Minesweeper solver for browser. Requires JavaScript to be enabled.

Usage

Go to https://rouanth.github.io/antisweep/. Usage should be evident. If it isn't, please open an issue and express your thoughts on how the interface could be modified to become more intuitive.

Algorithm

The currently used algorithm is as follows:

1. Find all the cells that are adjacent to a cell with a number which is most probably provided by the user.
2. If the current configuration satisfies the boundaries imposed by the numbers, assign to it a weight which equals to a number of k-combinations from a set of cells which are not adjacent to a numbered cell where k is the number of remaining mines. If, on the other hand, the current configuration can't satisfy the boundaries, we assign the value of 0 to the current configuration. In both cases we return these values. Otherwise, if the current configuration is ambiguous, we proceed.
3. Select the next cell that is adjacent to cells with numbers and repeat steps 2-4 twice: assuming that there is a bomb in this cell and that there isn't. If no such cells remain, then the algorithm has terminated one way or the other in the previous step.
4. Return the sum of the configuration weights computed by children.

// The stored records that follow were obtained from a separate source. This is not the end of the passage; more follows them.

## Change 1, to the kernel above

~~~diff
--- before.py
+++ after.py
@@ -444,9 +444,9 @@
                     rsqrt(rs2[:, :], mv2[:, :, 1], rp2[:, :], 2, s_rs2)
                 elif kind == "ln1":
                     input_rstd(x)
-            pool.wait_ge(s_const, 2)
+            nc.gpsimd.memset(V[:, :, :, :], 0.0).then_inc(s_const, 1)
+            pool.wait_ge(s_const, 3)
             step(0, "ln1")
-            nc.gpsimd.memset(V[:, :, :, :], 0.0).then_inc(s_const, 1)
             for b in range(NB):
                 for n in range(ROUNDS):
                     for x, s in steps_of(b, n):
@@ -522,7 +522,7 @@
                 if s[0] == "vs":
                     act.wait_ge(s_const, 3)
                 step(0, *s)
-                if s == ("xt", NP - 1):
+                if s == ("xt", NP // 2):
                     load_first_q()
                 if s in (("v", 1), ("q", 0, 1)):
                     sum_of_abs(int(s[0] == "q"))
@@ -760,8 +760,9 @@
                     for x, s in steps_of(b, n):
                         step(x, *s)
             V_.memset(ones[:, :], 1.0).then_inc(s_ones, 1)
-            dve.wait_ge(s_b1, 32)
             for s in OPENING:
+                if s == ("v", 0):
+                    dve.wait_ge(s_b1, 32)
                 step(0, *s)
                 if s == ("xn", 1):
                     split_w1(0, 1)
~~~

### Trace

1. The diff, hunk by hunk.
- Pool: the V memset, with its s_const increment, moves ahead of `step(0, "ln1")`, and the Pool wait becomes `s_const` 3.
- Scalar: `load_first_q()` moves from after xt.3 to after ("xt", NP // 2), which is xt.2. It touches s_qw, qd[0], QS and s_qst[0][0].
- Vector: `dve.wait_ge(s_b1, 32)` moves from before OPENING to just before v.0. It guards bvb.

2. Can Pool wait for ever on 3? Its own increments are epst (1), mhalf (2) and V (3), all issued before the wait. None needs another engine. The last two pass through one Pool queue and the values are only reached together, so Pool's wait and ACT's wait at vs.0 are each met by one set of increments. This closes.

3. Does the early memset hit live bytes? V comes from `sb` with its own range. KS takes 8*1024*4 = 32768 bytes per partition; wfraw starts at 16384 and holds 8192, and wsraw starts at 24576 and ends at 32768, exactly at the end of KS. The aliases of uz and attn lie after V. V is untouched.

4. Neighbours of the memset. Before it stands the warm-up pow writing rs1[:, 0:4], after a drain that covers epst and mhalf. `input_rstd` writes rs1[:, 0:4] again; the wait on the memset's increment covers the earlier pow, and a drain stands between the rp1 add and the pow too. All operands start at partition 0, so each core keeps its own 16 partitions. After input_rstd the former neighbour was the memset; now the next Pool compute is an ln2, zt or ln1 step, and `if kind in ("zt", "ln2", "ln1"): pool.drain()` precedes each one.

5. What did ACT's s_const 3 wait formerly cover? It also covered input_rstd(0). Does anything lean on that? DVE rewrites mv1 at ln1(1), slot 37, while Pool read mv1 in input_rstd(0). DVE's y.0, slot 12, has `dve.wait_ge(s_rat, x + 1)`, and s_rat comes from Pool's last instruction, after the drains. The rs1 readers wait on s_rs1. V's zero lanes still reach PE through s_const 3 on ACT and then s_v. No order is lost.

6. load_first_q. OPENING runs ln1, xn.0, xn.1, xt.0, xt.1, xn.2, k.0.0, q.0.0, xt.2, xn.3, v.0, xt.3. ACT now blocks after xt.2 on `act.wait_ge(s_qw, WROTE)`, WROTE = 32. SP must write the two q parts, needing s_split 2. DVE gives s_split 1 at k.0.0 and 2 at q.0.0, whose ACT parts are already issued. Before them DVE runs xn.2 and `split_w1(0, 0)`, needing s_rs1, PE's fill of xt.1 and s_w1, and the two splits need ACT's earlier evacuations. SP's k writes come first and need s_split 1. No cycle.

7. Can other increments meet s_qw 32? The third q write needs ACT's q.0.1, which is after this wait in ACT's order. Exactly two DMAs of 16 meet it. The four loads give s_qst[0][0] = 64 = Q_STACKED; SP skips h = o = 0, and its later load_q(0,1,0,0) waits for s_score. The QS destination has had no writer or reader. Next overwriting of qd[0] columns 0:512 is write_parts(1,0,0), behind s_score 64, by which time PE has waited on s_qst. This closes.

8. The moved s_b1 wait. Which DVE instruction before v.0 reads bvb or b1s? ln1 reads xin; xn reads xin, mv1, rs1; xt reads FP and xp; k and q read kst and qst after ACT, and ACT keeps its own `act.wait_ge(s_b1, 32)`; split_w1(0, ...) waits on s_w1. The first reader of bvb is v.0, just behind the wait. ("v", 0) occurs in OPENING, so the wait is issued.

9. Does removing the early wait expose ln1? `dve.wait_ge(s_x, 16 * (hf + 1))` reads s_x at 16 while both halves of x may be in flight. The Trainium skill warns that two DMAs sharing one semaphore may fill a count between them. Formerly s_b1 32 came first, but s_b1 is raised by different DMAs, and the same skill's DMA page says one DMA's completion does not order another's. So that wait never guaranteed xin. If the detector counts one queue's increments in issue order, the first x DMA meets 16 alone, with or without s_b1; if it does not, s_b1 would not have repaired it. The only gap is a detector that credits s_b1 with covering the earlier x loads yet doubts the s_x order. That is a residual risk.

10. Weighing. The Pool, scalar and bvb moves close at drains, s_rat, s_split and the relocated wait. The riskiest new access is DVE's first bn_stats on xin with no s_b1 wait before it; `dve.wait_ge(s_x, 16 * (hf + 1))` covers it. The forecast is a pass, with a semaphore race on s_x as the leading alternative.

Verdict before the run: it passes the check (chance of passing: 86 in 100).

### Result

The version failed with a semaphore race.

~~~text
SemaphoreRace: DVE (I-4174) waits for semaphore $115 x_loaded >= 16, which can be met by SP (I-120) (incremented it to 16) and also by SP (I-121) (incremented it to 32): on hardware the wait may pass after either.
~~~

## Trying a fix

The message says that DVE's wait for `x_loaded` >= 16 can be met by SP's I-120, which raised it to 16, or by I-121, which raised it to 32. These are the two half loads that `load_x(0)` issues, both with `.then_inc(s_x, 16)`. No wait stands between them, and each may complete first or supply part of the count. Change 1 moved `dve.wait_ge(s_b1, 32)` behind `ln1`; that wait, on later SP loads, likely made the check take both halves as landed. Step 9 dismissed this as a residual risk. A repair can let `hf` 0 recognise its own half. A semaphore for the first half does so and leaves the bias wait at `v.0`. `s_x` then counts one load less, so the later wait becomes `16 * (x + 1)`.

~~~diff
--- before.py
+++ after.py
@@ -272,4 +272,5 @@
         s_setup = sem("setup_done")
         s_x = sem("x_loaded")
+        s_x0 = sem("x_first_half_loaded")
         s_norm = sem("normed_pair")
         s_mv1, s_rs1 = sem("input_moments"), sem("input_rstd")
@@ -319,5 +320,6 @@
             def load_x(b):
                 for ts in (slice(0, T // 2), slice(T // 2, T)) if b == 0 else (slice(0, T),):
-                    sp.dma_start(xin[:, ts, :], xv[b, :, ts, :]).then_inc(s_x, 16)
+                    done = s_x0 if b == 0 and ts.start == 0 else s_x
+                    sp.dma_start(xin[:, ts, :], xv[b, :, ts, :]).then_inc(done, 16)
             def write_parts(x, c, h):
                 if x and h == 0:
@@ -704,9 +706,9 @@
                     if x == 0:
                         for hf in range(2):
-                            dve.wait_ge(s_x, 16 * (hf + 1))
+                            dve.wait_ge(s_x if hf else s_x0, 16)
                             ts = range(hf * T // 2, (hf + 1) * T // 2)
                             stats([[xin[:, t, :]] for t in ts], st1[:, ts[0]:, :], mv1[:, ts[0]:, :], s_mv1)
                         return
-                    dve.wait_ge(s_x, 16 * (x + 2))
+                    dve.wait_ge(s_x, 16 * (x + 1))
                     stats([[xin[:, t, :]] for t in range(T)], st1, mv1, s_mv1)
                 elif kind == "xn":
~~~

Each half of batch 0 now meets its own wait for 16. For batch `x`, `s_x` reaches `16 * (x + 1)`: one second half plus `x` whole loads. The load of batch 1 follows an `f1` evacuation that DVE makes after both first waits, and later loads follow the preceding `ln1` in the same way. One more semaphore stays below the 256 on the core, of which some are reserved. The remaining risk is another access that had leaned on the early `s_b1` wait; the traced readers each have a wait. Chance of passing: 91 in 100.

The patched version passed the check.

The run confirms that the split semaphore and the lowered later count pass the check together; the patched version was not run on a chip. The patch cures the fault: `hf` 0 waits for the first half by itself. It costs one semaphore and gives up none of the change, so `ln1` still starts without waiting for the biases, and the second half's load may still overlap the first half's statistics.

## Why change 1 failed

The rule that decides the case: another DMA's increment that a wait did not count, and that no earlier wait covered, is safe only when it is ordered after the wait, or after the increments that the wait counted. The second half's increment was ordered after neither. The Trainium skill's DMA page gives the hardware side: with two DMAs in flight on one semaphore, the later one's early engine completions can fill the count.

Why another algorithm is needed

The existing algorithm is horrendous for many reasons, the main one being that it's tightly entangled with representation of the field as a matrix. It would be significantly more flexible were it based on linear equations because they more transparently allow for:

• Grouping together cells that are interchangeable. It is implemented in the existing algorithm in a specific case of cells that don't have any boundaries, but the number of cells we need to analyze can be nearly halved, which would mean that we only need to spend only a square root of the time that would be required otherwise.

• Separately calculating the connectivity components of the resulting graph. If we can divide all the cells to partitions such that every potentially mined cell is in the same class as the numbered cells it's adjacent to, then we can analyze these partitions independently. This, too, can often yield significant execution time decrease. We can't accurately estimate the gain, but in many cases it can transform 2^n to m * n^2 where n is the number of mines and m is the amount of numbered cells adjacent to potentially mined ones.

• Using graph isomorphism to find solution for each graph only once and then use the cached results.